I have decided that this is how I want my social media pages to be: lifting me up while sharing love and light. I am not here to belittle anyone. This is my blog and not one person is required to read my words. No one has to stay here. I only want the souls who can understand that we carry each other home, lifting the heartache and the joyous times to a different level. I try to be as optimistic as possible. I always give from my heart even when I am having a shitty day. But, I am still very much a person with ego and insecurities. I am still learning to release all the baggage. I am definitely not a complete spiritual sage and never ever pretended to be. I don’t know much but I know how to love. People will troll others and there will always be negativity.
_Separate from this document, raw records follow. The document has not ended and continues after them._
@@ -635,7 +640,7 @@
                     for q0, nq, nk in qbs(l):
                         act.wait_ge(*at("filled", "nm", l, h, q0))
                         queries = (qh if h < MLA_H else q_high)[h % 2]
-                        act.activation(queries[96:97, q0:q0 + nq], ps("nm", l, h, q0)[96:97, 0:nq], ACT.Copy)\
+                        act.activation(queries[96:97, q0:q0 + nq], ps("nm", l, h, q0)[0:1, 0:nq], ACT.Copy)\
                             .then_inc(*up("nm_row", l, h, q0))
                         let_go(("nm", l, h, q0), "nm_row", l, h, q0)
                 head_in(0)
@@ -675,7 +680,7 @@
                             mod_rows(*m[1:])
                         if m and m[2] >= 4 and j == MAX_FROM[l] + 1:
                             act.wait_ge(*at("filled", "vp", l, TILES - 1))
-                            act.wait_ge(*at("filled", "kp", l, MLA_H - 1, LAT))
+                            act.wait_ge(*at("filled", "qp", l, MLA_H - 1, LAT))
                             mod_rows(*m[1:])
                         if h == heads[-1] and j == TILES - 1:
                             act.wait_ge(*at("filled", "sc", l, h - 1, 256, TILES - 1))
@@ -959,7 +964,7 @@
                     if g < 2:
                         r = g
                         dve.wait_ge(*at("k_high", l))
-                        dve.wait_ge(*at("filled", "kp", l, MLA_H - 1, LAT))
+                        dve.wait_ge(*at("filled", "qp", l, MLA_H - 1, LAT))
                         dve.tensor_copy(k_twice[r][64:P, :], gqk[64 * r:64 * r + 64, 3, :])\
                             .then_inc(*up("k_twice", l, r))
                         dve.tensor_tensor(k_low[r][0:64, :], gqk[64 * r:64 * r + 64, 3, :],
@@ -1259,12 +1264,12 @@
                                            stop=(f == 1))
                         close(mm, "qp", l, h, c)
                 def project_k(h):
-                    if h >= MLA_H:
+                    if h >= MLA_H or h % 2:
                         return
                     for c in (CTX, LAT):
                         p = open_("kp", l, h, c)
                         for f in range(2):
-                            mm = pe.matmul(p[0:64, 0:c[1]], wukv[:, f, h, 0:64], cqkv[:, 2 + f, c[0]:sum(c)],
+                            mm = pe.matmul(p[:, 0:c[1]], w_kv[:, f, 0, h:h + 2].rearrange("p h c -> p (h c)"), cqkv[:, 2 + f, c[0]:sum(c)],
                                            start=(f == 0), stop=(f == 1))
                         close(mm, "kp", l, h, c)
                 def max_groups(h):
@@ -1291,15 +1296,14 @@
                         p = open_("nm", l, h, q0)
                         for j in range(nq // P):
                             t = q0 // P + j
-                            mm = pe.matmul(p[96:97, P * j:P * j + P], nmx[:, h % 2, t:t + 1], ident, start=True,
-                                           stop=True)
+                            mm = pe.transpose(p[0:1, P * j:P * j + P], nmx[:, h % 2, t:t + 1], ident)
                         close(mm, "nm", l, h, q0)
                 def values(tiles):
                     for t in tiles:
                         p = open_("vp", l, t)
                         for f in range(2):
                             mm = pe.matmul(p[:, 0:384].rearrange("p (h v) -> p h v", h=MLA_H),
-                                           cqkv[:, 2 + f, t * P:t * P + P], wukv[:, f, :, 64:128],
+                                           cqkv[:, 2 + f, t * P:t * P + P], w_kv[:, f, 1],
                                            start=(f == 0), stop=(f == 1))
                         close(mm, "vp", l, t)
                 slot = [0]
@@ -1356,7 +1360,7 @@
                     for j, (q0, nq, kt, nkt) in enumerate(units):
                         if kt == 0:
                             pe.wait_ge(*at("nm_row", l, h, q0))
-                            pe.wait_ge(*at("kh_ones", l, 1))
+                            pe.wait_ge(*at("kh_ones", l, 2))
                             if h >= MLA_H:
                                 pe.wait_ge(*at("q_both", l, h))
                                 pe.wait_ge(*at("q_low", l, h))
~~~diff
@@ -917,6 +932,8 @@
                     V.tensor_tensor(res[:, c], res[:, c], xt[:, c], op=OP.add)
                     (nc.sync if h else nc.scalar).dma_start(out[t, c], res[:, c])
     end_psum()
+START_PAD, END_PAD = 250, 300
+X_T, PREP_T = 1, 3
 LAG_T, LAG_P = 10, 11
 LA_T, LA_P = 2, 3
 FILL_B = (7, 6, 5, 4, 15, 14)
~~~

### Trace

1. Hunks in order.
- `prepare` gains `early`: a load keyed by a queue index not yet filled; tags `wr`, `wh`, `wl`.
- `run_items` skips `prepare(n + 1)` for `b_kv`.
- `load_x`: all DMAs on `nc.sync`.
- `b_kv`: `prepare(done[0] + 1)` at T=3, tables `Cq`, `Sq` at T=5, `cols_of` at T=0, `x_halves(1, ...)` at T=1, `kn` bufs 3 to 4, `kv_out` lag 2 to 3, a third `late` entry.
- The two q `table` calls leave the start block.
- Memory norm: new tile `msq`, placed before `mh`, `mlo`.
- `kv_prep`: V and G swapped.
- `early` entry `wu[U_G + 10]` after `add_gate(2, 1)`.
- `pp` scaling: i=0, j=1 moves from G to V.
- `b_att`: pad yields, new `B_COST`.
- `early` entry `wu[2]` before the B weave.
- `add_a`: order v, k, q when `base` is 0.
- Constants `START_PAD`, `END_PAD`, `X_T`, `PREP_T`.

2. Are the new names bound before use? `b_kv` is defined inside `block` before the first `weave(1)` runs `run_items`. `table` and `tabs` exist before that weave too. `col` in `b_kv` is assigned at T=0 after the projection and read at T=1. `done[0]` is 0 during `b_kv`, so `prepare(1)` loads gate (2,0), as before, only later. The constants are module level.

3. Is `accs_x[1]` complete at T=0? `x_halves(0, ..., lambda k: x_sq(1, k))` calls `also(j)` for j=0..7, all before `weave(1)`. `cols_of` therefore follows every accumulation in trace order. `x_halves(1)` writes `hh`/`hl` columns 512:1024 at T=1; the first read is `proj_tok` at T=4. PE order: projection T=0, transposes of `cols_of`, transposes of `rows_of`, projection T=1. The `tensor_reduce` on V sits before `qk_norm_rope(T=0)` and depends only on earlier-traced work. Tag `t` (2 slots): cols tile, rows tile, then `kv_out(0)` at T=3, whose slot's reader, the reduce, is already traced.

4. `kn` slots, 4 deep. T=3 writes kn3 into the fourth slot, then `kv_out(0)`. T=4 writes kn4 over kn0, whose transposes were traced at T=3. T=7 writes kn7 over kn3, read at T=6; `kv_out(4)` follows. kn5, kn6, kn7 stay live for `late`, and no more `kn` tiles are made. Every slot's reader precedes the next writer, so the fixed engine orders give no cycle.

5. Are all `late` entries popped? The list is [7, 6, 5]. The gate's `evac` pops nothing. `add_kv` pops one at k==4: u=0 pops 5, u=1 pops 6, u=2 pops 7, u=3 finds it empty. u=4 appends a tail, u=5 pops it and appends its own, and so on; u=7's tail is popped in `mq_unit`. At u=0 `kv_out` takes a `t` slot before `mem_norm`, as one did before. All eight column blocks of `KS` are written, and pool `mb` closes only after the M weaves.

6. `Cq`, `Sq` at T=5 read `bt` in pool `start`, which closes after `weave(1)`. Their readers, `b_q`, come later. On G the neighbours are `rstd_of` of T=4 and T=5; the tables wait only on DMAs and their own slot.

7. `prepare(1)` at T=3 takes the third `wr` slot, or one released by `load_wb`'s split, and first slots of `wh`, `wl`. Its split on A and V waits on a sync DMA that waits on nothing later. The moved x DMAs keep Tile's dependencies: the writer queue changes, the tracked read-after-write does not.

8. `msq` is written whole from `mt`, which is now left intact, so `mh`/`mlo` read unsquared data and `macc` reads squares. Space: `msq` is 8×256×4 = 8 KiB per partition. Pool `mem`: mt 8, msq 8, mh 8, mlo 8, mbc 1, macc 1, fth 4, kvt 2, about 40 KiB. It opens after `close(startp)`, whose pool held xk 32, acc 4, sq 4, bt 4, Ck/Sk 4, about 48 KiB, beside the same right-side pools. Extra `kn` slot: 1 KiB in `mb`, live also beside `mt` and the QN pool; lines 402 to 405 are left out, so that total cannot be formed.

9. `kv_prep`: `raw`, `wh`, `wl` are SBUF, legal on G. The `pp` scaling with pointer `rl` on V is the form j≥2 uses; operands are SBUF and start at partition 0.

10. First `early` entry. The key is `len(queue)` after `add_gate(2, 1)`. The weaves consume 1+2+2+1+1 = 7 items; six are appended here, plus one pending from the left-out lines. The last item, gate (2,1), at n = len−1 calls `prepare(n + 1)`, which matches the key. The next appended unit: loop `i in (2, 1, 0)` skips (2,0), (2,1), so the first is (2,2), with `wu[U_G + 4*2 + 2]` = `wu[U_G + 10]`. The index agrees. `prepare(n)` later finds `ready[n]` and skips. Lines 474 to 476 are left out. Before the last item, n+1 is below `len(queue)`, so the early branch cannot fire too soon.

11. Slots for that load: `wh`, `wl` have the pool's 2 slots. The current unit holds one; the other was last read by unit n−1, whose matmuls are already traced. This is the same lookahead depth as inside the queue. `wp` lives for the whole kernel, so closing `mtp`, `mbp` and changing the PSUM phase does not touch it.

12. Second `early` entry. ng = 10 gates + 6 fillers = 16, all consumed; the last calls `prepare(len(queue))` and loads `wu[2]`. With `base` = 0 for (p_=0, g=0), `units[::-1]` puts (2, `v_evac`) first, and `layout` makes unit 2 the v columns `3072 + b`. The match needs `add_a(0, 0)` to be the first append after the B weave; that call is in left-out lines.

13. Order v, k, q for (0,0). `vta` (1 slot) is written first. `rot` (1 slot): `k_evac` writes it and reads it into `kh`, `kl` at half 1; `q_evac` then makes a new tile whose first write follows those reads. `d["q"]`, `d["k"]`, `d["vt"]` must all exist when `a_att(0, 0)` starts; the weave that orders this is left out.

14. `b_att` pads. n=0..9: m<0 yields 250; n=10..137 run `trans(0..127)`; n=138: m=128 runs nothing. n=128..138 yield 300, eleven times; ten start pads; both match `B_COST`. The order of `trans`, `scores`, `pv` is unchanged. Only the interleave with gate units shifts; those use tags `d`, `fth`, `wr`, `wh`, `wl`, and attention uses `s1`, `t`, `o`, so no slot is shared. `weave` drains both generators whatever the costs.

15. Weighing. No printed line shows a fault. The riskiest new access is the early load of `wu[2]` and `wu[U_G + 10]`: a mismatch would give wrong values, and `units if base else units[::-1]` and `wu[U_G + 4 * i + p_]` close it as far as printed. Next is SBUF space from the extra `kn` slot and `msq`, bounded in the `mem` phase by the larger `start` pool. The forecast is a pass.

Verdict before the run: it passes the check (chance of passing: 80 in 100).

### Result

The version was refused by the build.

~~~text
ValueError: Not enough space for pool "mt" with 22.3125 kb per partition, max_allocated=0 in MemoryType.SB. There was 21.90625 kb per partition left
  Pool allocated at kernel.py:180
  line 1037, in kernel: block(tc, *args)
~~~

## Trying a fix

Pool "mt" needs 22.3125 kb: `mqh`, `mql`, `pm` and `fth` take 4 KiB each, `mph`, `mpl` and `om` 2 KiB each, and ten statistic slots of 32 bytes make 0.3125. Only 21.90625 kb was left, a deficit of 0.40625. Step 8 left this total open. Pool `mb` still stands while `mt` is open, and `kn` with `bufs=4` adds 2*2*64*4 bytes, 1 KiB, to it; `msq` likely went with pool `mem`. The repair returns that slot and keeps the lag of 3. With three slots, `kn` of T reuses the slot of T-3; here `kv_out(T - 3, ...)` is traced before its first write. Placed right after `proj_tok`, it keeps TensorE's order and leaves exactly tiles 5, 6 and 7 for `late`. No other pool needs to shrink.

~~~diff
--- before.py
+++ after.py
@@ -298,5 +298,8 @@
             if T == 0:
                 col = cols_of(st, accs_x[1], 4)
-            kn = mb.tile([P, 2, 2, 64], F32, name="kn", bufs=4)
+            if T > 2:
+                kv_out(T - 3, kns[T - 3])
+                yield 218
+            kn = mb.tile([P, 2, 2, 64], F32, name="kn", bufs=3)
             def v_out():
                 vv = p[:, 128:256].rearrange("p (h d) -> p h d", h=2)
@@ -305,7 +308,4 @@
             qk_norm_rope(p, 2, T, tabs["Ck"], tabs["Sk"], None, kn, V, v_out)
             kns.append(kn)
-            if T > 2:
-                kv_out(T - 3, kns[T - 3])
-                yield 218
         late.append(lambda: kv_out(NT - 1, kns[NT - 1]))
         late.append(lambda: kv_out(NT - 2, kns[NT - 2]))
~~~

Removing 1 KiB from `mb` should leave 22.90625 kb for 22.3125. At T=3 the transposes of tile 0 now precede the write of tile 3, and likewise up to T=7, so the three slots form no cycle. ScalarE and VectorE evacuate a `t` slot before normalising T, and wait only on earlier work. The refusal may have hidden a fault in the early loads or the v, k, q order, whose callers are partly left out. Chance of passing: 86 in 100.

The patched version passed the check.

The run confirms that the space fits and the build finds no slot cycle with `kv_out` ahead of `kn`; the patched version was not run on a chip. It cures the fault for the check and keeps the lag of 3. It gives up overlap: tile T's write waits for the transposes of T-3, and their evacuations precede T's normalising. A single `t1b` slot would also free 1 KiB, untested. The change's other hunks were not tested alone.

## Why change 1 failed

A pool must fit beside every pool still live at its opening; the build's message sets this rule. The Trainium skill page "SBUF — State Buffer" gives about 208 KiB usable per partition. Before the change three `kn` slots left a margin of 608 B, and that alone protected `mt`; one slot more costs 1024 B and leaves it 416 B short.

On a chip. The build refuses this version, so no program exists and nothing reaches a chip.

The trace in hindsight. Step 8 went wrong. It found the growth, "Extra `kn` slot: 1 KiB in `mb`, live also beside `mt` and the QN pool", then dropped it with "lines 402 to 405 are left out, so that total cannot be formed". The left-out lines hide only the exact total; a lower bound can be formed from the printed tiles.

I am careful not to hurt others…and have truly learned to shield myself from the best facades out there.

We still have work to do in this world. We still need to raise frequencies and vibration into a state of oneness and love. The hippie in me acknowledges the hippie in you and when we meet it’s always like coming home. We are required to be the best spiritual warriors next year. There is massive changes ahead full of abundance in all levels. But, we must shed the crap of attachments and negativity. That will not do in the next coming months. We are required to release fear and accept diversities and differences.

I believe we create our journeys and our yummy futures. We either stay in a toxic cycle or we get out. We either continue repeating the same things over and over with the desire of a different result, or completely change everything in the way. If it’s not working…it needs to stop! It’s that easy. I refuse to have people in my life that do not have my best intention in their hearts. It’s that simple. Like I said, it’s a privilege to be in each others’ lives. It’s magical. It’s fun. It’s a chord of truth, lessons, and authentic power that pulls and pushes us when we need someone to get us out of our dark moments. So many things always happen behind the scenes and this medium of communication can be used to lift and help many.

I am putting it out into the universe that 2017 will bring even more angels into my life. I am seeing them arriving daily. I am placing the intention that I will get to write their stories so we can learn from one another. It’s imperative. We need a massive conscious shift. I have been way too airy fairy in allowing people who don’t deserve to be in my stories. But, at the same time I am grateful for those lessons. I now know who has my back and who absolutely just doesn’t deserve my attention. And, may you also distinguish these things in your own personal life.

To you all…I love you. May the next year bring you all that you deserve. Stand firm in your convictions. Stand tall in your truth. You owe no one an explanation who only cares to gossip and make you seem like the antagonist in their stories. Let’s continue to move into light. You got this. We all got this!